Il faut remonter aux tout débuts, ceux de l’Etat Indépendant du Congo, car ils portent déjà les stigmates d’une économie de pillage mise en œuvre par des compagnies à charte. La collecte forcée du caoutchouc écrivit alors les pages les plus sombres de la colonisation. Le contact initial avec les Blancs – première expérience d’une modernité vécue dans la douleur – a laissé son empreinte dans la mémoire populaire. La «mise en valeur» coloniale devait par la suite normaliser l’exploitation des ressources agricoles et minières, et celle d’une main-d’œuvre étroitement encadrée par l’administration et les grandes sociétés. Pendant un demi-siècle, l’Union Minière du Haut Katanga, puissant symbole du capitalisme colonial, a conforté l’image d’un Congo aux richesses immenses.

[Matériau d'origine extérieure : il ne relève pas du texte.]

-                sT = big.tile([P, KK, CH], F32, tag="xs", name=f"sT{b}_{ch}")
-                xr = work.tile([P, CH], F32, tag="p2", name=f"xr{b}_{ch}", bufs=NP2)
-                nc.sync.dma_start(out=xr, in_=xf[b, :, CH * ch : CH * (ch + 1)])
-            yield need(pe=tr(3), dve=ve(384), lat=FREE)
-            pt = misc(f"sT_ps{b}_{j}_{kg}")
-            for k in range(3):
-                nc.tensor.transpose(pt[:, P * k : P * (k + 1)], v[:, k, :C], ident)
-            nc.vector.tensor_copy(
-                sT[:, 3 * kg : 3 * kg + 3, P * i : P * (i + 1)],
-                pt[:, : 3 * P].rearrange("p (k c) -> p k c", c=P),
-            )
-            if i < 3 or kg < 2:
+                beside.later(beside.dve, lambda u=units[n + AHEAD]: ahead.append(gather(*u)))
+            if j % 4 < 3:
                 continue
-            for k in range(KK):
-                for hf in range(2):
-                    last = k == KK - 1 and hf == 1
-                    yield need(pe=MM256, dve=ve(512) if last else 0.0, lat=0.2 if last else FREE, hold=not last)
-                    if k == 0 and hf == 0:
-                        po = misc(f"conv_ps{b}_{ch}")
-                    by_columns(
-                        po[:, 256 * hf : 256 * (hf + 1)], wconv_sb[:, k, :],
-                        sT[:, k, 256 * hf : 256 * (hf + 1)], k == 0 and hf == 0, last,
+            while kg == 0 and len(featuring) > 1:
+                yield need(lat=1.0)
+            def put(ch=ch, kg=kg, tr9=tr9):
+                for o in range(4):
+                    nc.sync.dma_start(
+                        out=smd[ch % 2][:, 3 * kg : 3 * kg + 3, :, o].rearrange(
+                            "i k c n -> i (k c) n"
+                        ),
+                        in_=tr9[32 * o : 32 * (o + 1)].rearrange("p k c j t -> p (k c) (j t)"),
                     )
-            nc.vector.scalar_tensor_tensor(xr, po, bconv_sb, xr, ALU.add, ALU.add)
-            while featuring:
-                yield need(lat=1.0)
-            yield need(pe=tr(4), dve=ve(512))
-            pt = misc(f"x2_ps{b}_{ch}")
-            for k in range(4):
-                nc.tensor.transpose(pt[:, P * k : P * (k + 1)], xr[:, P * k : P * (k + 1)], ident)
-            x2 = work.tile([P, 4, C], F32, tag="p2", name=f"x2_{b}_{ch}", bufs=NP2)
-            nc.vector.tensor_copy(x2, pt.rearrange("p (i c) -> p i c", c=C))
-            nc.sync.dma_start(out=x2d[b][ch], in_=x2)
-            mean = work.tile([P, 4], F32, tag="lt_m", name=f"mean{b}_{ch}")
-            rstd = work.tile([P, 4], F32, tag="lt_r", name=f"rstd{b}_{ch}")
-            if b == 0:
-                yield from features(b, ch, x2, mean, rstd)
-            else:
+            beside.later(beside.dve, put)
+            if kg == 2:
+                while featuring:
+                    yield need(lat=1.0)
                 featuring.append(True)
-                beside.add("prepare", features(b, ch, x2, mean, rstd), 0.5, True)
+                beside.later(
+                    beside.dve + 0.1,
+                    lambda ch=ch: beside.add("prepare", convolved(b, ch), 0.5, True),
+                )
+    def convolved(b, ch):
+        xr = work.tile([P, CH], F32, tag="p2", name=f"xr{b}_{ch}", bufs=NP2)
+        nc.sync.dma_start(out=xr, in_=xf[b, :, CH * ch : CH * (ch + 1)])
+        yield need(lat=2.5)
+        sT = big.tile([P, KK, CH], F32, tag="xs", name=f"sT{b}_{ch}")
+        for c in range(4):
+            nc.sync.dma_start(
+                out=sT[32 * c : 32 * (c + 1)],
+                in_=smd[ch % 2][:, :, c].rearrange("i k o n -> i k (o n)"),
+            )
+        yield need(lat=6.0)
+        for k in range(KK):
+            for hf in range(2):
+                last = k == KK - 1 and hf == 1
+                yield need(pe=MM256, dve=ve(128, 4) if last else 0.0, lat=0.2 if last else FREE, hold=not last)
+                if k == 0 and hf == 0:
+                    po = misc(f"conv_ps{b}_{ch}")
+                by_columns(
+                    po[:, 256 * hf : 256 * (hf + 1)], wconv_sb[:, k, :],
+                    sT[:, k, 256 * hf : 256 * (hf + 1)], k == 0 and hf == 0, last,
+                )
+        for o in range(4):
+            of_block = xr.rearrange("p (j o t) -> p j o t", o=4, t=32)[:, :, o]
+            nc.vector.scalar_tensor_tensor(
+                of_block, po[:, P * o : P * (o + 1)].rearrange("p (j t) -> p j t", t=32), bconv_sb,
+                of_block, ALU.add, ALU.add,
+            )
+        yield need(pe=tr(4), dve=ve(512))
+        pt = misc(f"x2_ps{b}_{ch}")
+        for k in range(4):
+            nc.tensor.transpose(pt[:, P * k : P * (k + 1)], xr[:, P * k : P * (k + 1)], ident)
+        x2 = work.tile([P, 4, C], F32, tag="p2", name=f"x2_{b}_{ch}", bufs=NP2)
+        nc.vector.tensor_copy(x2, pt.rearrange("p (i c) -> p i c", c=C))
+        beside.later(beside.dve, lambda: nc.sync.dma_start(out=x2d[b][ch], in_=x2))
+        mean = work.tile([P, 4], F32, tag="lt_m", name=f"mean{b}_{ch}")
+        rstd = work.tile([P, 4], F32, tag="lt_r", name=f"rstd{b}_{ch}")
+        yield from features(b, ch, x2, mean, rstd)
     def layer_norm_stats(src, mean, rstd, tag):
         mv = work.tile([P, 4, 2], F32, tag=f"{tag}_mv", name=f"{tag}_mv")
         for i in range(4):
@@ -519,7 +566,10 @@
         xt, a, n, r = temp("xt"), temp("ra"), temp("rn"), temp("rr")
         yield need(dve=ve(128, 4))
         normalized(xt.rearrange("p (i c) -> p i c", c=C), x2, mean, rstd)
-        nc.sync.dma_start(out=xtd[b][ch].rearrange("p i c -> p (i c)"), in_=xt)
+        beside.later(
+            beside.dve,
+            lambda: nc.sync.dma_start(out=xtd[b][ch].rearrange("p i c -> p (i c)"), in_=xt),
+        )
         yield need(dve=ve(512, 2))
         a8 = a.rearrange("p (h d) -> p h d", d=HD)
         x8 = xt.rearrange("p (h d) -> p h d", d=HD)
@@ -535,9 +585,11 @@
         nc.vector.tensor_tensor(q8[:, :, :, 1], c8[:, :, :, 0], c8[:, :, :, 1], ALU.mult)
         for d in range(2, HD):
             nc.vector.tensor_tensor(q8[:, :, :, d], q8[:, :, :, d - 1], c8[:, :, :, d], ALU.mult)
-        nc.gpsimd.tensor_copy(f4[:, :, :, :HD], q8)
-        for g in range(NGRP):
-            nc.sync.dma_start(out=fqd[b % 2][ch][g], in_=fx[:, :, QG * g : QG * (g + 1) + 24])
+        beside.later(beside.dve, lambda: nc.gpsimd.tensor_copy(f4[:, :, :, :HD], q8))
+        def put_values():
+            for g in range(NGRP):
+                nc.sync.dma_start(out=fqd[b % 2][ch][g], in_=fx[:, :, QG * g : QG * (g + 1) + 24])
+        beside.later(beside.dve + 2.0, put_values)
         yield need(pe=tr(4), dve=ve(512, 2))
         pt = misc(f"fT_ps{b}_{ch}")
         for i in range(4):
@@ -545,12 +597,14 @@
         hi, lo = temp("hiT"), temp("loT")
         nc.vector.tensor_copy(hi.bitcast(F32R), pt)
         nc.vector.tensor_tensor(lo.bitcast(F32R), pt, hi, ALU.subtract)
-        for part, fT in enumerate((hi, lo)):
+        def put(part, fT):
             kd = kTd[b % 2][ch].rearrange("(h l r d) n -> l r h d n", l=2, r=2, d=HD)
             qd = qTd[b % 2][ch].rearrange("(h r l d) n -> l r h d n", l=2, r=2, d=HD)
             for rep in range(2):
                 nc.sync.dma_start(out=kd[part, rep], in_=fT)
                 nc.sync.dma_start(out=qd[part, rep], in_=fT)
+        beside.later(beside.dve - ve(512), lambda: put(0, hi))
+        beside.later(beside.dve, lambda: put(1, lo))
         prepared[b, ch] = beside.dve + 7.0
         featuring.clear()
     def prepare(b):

Ce mythe de la richesse, fût-elle «potentielle», exercera une influence profonde et néfaste sur le Congo indépendant, baptisé Zaïre en 1971 par Mobutu. Les trois décennies (1965-1997) d’un pouvoir qu’il exerça sans partage furent celles d’un accaparement des ressources nationales à son propre profit, à celui des barons du régime et des diverses structures du «parti-Etat», le Mouvement populaire de la révolution (MPR). Reposant sur l’illusion que l’ appropriation/redistribution des richesses du sous-sol orchestrée par le détenteur du pouvoir pouvait garantir le fonctionnement sans fin du système politique, le mobutisme a inexorablement conduit à un effacement de l’Etat. Le «mal zaïrois», mélange de corruption à tous les échelons de la société et d’une débrouillardise légitimée au nom de «l’article 15 de la constitution» («débrouillez-vous») a fini par vider l’Etat de sa substance et débouché sur l’anarchie et le chaos. Dans un contexte d’anomie généralisée, tempérée seulement par l’action d’ONG émanant de la société civile et surtout des Eglises, le vol et le pillage du bien public tendent à devenir la norme. Du petit larcin et des combines de survie aux détournements massifs, de l’illicite au criminel, une pyramide d’acteurs composent une société sans foi ni loi dans un Etat dévoyé.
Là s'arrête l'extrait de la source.